Still, don't pass up the opportunity to experience a well-crafted story and the kind of tale where the imagery stays with you long after the final page. I rode along with Abbey's alter-ego Henry Lightcap, sitting on the front seat next to his steadfast, last companion and ate up the miles from Tucson to that place of green hills, back East. Along the way, I too recalled my first love, the life I might have had and the chances I took that didn't quite turn out the way I'd planned. Sometimes it was a painful journey, sometimes wistful, but in the end after all was said and done, like Henry, I too felt refreshed, newly awakened and excited to learn what the future holds.

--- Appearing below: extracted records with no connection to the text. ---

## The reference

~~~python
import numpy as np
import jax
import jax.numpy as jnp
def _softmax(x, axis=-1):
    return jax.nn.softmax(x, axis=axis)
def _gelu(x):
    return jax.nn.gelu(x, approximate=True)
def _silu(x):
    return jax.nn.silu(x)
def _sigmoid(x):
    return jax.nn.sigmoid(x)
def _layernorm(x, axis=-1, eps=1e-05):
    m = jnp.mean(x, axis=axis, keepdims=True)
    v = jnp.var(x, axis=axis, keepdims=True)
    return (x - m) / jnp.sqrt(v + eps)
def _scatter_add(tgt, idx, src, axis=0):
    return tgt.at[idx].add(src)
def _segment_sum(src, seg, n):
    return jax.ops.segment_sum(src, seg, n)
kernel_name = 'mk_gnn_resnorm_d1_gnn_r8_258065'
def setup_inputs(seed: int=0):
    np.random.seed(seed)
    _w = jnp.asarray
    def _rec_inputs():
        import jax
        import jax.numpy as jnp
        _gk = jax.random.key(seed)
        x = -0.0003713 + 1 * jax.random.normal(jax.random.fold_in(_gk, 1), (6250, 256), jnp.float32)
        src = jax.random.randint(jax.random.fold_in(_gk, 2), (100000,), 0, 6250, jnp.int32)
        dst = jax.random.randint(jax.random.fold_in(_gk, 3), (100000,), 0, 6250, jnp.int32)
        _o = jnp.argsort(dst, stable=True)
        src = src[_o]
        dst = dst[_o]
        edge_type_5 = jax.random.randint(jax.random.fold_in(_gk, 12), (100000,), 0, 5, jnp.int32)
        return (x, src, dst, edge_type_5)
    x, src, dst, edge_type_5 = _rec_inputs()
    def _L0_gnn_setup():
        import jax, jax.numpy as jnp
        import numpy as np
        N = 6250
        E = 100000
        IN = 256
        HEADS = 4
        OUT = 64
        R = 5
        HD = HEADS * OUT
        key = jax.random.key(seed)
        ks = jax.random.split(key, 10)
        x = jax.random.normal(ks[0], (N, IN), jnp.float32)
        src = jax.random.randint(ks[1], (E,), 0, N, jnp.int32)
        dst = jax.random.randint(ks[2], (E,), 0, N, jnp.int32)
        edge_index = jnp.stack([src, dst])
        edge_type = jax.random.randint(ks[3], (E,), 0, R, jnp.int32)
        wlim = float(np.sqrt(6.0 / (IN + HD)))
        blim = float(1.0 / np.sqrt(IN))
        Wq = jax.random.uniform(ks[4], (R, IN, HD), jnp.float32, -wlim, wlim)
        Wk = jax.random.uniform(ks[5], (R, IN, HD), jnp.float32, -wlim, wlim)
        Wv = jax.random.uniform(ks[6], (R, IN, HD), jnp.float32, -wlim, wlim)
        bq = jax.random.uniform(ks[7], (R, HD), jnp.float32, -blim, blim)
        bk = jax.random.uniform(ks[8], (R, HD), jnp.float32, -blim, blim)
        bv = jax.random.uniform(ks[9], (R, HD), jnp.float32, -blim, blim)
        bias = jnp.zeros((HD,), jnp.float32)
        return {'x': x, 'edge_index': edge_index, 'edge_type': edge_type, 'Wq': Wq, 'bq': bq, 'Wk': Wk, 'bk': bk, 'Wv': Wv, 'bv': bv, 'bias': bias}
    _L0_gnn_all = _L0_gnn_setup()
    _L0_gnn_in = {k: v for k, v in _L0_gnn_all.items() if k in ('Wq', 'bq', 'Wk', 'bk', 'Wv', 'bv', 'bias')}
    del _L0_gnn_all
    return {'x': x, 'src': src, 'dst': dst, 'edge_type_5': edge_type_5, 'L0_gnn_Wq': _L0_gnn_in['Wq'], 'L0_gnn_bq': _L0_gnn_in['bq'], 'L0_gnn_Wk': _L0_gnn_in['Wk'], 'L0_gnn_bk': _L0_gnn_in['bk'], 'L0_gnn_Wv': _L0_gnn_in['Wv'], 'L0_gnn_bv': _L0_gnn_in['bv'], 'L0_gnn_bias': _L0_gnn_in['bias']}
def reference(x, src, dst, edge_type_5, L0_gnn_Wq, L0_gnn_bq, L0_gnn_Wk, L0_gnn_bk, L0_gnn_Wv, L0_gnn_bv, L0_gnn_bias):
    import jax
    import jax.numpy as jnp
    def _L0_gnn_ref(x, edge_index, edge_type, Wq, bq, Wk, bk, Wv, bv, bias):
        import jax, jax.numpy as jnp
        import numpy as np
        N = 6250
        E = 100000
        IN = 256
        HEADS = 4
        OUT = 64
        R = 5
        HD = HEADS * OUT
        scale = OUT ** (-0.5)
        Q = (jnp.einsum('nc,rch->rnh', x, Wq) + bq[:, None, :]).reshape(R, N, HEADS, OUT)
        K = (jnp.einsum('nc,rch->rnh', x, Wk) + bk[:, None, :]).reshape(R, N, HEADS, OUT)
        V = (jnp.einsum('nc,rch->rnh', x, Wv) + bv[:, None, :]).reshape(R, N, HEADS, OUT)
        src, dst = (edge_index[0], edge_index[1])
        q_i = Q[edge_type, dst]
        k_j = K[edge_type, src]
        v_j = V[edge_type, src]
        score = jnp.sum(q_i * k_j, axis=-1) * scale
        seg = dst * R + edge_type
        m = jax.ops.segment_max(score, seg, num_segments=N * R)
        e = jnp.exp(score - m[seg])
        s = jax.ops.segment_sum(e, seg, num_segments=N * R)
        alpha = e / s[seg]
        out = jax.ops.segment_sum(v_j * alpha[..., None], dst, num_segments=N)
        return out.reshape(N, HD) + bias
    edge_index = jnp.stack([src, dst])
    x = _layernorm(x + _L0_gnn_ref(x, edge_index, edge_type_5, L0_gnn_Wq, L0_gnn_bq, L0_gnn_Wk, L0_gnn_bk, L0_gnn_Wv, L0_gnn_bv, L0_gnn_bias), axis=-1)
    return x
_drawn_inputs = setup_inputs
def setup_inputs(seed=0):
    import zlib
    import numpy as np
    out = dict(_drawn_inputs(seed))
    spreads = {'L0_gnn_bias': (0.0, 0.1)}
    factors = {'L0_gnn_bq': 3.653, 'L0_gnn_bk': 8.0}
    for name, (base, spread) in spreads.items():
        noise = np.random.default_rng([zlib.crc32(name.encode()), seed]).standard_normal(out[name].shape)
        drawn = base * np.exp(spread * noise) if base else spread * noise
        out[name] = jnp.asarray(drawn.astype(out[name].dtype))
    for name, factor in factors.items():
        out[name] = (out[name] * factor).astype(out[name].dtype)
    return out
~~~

This book offers glimpses into the life of a person who even at the very end doesn't feel the need to say "I wish I'd done it differently." We know he'd have done some things differently. That's not the point. The point Abbey makes through Henry is that it's critical to recognize the value of the things we do when we do them. Reach out to the person you care about, take the chance or opportunity when it's presented, look for the beauty in the things that make you feel at peace with yourself. Abbey knows, it's not always an easy road but the journey is what makes the destination.

In sum, Abbey has crafted the kind of high quality story that in the end reminds the reader that we can only be ourselves, warts and all. Let's be honest, the warts are often the most interesting parts.
7 of 7 people found the following review helpful
5.0 out of 5 stars Maybe the best novel ever written 5 Jan 2005
By Brian G. Deblanc - Published on Amazon.com
I have loaned Fool's Progress out more times than I can remember, to all sorts of people, always with the stipulation that the person has to either read it or return it quickly. It's not a book to lose, but one to carry with you on long outdoor adventures: the more dog-eared, the better. Without fail, the response of people who borrowed & read it has followed a progression of illumination not unlike the one presented by Abbey himself: 1) geez, this guy is a pig!; 2) Well, he's a pig, but I sort of understand how he got to where he is; 3) I get it, and I understand the protagonist. This is a fantastic novel.

Every time. I never ever want to be without a copy of Fool's Progress.